Carillion ou pour qui sonne le glas
Le partenariat public privé ou privatisation des services publics, le nec plus ultra de la pensée néolibérale, subit un autre coup dur. Pour atteindre la limite du supportable ?
Carillion, le deuxième plus grand groupe de bâtiment et travaux publics britannique vient de mettre la clé sous le paillasson, laissant 20'000 employés face à un avenir incertain. Curieusement, la presse européenne ne s’intéresse pas trop au sujet. Le gouvernement de Mrs. May se trouve une fois de plus dans le pétrin, car Carillion n’est pas une entreprise comme une autre.
Née d’un « spin off », en 1999, de la multinationale de matériaux de construction « Tarmac Group Ltd. », inventrice du célèbre « tarmac » sur lequel les avions ont l’habitude de se poser, elle-même fondue entre temps dans le groupe franco-suisse « LafargeHolcim », Carillion diversifie ses activités dorénavant dans le « facility management » ou gestion et entretien des bâtiments.
Dans ce domaine l’entreprise travaille étroitement avec le gouvernement britannique. Sous l’appellation « partenariat public privé » (PPP) ou (PFI) « Private Finance Initiative » une trouvaille du gouvernement de John Major, protégé et successeur de Lady Thatcher, 40% de son chiffre d’affaires est généré ainsi par des contrats publics d’une durée de 30 à 40 ans.
Le principe est simple.
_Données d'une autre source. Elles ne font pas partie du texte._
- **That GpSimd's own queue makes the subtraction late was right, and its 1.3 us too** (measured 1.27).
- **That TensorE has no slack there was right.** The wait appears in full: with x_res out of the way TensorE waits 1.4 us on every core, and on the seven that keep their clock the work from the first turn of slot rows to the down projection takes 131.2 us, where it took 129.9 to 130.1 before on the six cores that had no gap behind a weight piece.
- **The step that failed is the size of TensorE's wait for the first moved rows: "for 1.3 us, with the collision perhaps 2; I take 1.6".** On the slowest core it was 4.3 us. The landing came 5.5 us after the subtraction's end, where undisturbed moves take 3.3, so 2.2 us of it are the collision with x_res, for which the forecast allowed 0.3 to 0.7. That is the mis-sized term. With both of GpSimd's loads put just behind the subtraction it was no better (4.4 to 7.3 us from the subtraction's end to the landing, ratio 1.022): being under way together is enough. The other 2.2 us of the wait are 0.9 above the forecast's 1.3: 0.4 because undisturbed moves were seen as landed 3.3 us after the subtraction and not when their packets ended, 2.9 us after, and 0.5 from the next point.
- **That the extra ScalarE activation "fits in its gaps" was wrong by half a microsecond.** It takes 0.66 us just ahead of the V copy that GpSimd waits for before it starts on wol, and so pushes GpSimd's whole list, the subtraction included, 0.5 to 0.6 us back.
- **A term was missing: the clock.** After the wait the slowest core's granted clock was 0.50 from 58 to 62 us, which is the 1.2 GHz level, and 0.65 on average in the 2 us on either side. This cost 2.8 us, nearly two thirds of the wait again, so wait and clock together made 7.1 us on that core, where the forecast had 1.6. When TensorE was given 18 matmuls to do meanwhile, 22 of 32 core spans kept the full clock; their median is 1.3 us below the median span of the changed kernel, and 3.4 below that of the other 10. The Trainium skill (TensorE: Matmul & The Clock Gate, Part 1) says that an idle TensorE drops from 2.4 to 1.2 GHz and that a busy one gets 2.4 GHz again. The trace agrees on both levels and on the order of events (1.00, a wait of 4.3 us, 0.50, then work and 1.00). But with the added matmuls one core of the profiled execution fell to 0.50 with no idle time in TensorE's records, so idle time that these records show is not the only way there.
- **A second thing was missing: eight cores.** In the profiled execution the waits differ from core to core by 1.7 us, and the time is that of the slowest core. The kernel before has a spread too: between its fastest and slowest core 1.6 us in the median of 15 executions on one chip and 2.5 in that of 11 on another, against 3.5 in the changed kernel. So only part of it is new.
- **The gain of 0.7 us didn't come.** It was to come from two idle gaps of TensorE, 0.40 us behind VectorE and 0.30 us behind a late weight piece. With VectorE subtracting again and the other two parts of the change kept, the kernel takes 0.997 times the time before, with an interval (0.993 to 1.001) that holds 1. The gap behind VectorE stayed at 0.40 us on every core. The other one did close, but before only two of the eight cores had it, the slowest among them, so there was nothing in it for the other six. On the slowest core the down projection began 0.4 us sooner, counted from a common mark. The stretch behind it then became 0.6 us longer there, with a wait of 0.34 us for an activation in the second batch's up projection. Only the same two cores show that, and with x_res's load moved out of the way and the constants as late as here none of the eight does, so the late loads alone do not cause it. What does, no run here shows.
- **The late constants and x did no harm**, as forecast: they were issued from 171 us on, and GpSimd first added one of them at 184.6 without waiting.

Le « partenaire » privé lève les fonds nécessaires pour l’exécution de travaux publics tels que la construction et l’entretien d’hôpitaux, de prisons, d’écoles, de routes, des infrastructures ferroviaires tels que par exemple le TGV entre Londres et le Nord de l’Angleterre et d’autres. En contrepartie, l'état verse une redevance pendant la durée du contrat pour amortir l’investissement, ce qui représente, dans le cas de Carillion, 450 contrats d’une valeur de près de 2 mia euros, repas scolaires pour 32'000 écoles, services de nettoyage d’hôpitaux, entretien de prisons et sites militaires etc.
Le total de ce genre de contrat avec le gouvernement britannique s’élève actuellement à 60 mia £ pour 700 contrats.
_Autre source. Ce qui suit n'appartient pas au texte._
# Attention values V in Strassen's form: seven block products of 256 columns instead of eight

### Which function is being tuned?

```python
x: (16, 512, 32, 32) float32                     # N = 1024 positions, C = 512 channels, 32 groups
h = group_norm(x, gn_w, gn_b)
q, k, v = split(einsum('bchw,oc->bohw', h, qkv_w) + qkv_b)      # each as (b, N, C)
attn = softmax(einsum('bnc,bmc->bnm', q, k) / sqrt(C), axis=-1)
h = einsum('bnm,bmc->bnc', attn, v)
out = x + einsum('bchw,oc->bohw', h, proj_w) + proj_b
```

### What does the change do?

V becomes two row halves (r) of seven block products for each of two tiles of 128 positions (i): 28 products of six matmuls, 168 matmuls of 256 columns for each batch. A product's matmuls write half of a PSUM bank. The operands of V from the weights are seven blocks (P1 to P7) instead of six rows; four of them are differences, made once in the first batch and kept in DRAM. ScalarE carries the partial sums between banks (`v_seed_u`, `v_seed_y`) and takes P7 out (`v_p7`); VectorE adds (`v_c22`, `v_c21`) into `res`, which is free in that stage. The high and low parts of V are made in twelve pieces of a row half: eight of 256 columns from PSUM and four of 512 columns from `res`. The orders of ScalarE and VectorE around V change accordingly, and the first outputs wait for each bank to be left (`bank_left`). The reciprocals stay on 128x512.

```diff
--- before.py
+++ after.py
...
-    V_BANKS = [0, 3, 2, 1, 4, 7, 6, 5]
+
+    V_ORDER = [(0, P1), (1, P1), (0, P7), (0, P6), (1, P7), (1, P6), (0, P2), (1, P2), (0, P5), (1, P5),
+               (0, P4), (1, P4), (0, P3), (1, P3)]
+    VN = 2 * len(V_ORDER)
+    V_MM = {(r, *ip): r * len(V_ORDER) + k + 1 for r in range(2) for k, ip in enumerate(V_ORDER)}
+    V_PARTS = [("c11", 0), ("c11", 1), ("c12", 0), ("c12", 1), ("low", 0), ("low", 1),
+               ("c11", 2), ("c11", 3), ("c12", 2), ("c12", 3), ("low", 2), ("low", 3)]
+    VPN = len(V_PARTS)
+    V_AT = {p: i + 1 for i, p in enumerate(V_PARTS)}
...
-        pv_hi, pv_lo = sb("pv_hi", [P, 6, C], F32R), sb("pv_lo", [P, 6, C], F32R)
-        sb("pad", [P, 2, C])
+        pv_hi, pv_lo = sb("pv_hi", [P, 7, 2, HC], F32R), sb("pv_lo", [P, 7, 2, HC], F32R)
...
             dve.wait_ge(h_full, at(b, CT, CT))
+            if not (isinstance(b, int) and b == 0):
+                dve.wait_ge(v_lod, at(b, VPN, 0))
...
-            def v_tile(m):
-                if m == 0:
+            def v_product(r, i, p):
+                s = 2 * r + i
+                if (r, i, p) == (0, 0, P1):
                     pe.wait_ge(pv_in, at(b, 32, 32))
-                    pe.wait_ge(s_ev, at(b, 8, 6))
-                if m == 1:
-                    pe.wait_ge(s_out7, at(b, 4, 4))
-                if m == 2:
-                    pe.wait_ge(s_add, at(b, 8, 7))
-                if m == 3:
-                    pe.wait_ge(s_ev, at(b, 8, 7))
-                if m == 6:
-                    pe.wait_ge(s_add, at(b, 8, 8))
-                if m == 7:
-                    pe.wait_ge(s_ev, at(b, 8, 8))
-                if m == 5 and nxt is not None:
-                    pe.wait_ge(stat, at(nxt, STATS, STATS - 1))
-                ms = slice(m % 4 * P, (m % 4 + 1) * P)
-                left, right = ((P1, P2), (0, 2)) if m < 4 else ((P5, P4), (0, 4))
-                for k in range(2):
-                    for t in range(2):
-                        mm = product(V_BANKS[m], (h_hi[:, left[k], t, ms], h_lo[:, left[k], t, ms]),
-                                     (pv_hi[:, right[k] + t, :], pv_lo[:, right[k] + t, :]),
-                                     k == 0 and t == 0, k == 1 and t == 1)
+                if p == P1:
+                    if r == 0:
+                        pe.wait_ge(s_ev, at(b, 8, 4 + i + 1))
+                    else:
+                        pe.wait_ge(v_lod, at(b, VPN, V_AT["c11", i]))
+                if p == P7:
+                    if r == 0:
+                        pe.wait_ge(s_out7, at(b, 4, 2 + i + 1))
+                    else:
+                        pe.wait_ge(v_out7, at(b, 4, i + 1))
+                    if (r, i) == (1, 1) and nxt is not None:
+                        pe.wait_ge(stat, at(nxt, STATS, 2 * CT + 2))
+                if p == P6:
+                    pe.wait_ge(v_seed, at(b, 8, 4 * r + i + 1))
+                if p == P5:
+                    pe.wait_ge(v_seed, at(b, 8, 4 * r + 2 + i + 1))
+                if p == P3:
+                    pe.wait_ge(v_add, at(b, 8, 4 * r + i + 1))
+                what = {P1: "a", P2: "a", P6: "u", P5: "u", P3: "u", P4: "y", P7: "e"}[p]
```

Depuis ses débuts, la trouvaille « Major », affinée par le gouvernement du socialiste Tony Blair, est devenu un best-seller auprès des gouvernements européens de toutes les couleurs. Privatisation des services publics est le maître-mot. Le clou de l’opération ? Le transfert du risque opérationnel au secteur privé et, du même coup, l’embellissement des comptes publics, chroniquement dans le rouge, avec la complicité des grandes maisons d’audit comme, par exemple KPMG, qui fut accessoirement chargée de la surveillance des comptes de… Carillion. Pour la liquidation, c’est d’ailleurs Pricewaterhousecoopers qui s’en occupe. Tout le monde y gagne.
Sauf le service public, car, quand ça foire c’est toujours la collectivité qui règle la note, à l’instar du sauvetage des banques pendant la crise de 2008, banques, accessoirement également en charge d’un service public, la création monétaire.
La doctrine néolibérale prétend, sans pour autant fournir la preuve, que le secteur privé soit plus performant que le secteur public. Quant à l’efficacité du travail, c’est probablement kif-kif bourricot, quant au coût, en revanche, c’est carrément faux.
L’état finance ses prestations avec les recettes fiscales. S’il doit recourir à l’emprunt, son coût de financement est inférieur à celui du secteur privé et, comme il n’a pas d’actionnaires à satisfaire, il n’y a pas de rétribution du capital propre. Une entreprise 100% publique fournirait donc, à efficacité égale, des services d’un meilleur rapport qualité prix que le secteur privé.
En guise de petite illustration de cette « thèse révolutionnaire », entre 2012 et 2016 Carillion, qui montrait un cash flow d’à peine 160 mio £, se séparait d’actifs pour permettre des paiements de dividendes de l’ordre de 376 mio £ pendant la même période.
Le gouvernement de Mrs. May, qui a d’ailleurs continué à attribuer des contrats d’une valeur de 1,3 mia £ à Carillion après l’annonce d’un amortissement exceptionnel de 845 mio £ et le départ de son PDG au mois de juillet de l’année passée, sera donc appelé, in extremis, à remplacer les contrats avec Carillion pour garantir le maintien du service public et, par la même occasion, de trouver un moyen pour boucher un trou de 990 mio £ dans les comptes du régime de retraite des employés.
Cet intermède n’est rien d'autre qu’un épisode de plus dans a longue et douloureuse saga de la privatisation des services publics britanniques, et, peut-être, une invitation à la méditation sur le bien fondé d’une idée qui veut que la recherche du profit et la gestion du bien public fasse bon ménage.